Les prévisions initiales pour la campagne 2009-2010 laissaient entrevoir un déficit de cacao pour la quatrième saison consécutive. « La réalité est aujourd'hui quelque peu différente », indique un rapport de Barclays Capital.

D'après ce qu'indiquent les arrivages de fèves aux ports ivoiriens, la récolte locale se passerait très bien.
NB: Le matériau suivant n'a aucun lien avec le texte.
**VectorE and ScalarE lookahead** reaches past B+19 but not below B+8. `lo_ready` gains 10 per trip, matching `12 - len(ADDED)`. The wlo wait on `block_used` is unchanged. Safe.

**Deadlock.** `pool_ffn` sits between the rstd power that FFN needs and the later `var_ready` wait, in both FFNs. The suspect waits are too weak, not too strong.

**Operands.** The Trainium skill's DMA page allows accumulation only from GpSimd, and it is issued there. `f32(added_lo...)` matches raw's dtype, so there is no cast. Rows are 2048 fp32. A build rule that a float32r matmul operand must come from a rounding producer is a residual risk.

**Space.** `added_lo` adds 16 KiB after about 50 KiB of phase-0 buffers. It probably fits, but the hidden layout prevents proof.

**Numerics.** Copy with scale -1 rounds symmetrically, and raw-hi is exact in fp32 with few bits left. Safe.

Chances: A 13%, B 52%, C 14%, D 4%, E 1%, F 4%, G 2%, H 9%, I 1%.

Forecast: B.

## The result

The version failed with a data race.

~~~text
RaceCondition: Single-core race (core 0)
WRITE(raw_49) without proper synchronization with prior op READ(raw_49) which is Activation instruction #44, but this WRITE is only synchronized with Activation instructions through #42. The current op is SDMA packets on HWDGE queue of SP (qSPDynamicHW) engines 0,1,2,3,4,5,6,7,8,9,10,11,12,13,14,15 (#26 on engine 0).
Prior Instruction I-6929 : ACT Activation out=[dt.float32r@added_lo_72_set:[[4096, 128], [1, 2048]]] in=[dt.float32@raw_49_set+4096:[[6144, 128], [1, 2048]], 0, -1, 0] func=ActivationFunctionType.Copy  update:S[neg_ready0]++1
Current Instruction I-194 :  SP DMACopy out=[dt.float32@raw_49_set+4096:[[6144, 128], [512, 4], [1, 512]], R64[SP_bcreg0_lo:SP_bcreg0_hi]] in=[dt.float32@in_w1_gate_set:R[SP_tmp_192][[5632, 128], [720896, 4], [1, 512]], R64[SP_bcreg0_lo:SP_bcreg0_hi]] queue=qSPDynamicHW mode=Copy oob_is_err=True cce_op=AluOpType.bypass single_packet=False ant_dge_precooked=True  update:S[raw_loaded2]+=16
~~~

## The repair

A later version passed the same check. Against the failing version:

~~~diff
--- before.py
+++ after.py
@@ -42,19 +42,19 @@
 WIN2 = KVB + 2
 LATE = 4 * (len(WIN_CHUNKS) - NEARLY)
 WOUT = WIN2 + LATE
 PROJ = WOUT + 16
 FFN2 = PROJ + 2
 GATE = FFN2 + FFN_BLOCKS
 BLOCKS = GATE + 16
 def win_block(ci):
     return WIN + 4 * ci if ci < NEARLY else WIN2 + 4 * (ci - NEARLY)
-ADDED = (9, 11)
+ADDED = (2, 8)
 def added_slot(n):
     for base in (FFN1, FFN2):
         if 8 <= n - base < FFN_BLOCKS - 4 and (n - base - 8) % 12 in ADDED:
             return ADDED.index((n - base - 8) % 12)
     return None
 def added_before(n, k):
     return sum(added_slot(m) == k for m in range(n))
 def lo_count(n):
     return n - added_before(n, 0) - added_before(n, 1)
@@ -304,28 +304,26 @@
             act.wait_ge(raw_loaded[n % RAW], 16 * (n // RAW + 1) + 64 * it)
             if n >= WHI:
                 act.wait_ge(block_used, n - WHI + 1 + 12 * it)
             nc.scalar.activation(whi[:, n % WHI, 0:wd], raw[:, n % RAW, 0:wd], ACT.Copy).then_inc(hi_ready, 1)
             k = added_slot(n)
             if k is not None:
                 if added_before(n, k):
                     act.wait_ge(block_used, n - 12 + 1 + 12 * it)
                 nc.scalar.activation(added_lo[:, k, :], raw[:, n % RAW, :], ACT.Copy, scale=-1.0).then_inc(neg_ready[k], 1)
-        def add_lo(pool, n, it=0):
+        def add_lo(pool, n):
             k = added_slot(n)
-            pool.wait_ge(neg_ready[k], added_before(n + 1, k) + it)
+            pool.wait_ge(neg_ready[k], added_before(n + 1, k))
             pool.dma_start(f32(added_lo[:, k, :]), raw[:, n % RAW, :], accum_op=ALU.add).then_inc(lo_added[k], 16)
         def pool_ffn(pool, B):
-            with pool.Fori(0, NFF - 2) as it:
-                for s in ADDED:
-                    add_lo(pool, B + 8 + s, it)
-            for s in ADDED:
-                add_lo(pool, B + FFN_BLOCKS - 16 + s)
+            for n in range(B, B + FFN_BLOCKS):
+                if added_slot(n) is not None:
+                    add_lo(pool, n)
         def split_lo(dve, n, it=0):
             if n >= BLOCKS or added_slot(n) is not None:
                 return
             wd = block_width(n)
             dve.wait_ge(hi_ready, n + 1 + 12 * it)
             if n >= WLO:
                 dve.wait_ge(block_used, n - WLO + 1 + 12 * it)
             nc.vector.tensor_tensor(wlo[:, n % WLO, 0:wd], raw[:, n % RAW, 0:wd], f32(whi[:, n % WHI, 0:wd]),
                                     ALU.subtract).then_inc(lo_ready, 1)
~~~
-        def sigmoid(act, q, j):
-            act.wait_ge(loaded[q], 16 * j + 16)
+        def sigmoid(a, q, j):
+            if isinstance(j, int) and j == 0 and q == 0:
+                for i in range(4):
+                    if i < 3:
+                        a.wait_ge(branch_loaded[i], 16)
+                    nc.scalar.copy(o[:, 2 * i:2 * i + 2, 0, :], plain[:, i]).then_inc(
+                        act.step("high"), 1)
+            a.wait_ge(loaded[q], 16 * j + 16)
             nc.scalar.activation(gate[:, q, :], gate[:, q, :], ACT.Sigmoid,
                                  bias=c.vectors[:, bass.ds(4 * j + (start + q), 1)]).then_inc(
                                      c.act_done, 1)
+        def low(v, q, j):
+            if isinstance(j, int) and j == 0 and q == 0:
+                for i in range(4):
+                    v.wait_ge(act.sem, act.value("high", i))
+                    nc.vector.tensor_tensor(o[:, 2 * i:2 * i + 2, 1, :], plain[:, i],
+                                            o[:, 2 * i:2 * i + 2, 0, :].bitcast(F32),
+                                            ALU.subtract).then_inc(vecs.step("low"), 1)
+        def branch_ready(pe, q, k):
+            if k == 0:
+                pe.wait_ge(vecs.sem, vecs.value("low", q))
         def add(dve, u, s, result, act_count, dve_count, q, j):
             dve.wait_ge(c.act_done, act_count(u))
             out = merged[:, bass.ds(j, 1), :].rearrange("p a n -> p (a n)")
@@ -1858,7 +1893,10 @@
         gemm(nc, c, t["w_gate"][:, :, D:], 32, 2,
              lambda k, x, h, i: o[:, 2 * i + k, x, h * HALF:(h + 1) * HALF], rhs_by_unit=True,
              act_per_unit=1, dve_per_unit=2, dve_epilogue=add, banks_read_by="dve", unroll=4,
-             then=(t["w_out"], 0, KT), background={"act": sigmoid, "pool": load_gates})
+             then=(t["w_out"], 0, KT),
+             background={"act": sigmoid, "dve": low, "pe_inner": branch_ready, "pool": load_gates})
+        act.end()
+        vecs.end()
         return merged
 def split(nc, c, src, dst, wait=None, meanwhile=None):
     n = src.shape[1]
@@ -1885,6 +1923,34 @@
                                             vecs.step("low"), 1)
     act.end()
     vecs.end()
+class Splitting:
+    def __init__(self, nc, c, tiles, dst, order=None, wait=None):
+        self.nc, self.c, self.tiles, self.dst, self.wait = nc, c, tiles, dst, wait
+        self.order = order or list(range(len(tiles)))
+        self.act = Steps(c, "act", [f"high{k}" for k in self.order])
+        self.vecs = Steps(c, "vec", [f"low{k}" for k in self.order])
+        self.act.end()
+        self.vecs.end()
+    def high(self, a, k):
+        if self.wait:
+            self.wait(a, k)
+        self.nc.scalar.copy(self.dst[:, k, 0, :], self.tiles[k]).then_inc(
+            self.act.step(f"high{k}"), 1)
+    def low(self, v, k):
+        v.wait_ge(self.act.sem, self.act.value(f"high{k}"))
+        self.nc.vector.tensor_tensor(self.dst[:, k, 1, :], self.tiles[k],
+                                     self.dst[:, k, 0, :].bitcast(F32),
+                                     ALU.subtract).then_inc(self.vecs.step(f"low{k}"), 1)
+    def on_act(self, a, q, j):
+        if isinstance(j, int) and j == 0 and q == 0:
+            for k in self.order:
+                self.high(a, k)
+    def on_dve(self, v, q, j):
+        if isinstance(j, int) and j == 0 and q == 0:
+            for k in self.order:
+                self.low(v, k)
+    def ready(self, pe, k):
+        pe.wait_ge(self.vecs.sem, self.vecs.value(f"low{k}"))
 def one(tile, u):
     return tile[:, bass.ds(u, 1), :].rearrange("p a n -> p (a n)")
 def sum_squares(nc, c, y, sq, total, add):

Selon la banque, les livraisons seraient en augmentation de 20 % sur la période octobre 2009-janvier 2010, par rapport à 2008-2009. Avec une reprise des récoltes ghanéenne et indonésienne - respectivement les deuxième et troisième producteurs mondiaux -, les analystes anticipent désormais des surplus de 66 000 tonnes pour cette campagne et de 13 000 tonnes en 2010-2011.
Mais, en dépit d'une reprise de la production (+ 7,5 %), le marché restera haussier. Car, selon Barclays Capital, « la relance économique est plus importante que prévu ». Une très forte reprise des broyages, entrevue au quatrième trimestre 2009, conjuguée à la faiblesse des stocks, devrait donc maintenir les tensions du marché. De plus, l'incertitude pèse à long terme sur la filière cacao ivoirienne, qui souffre d'un déclin structurel.
Le manque d'investissements dans ce pays a accru la proportion d'arbres arrivant en fin de vie. La libéralisation de la filière en 1999 et la hausse des différentes taxes sur la production ont poussé les planteurs à investir toujours moins dans le renouvellement du verger et dans l'achat d'insecticides et d'engrais. Même si Nestlé s'est engagé à remplacer près d'un million d'arbres chaque année, il faudra au moins dix ans pour renouveler complètement les plantations. Dans ces conditions, Barclays anticipe une hausse des cours du cacao à respectivement 3 340 et 3 488 dollars la tonne en 2010 et 2011 sur l'InterContinental Exchange.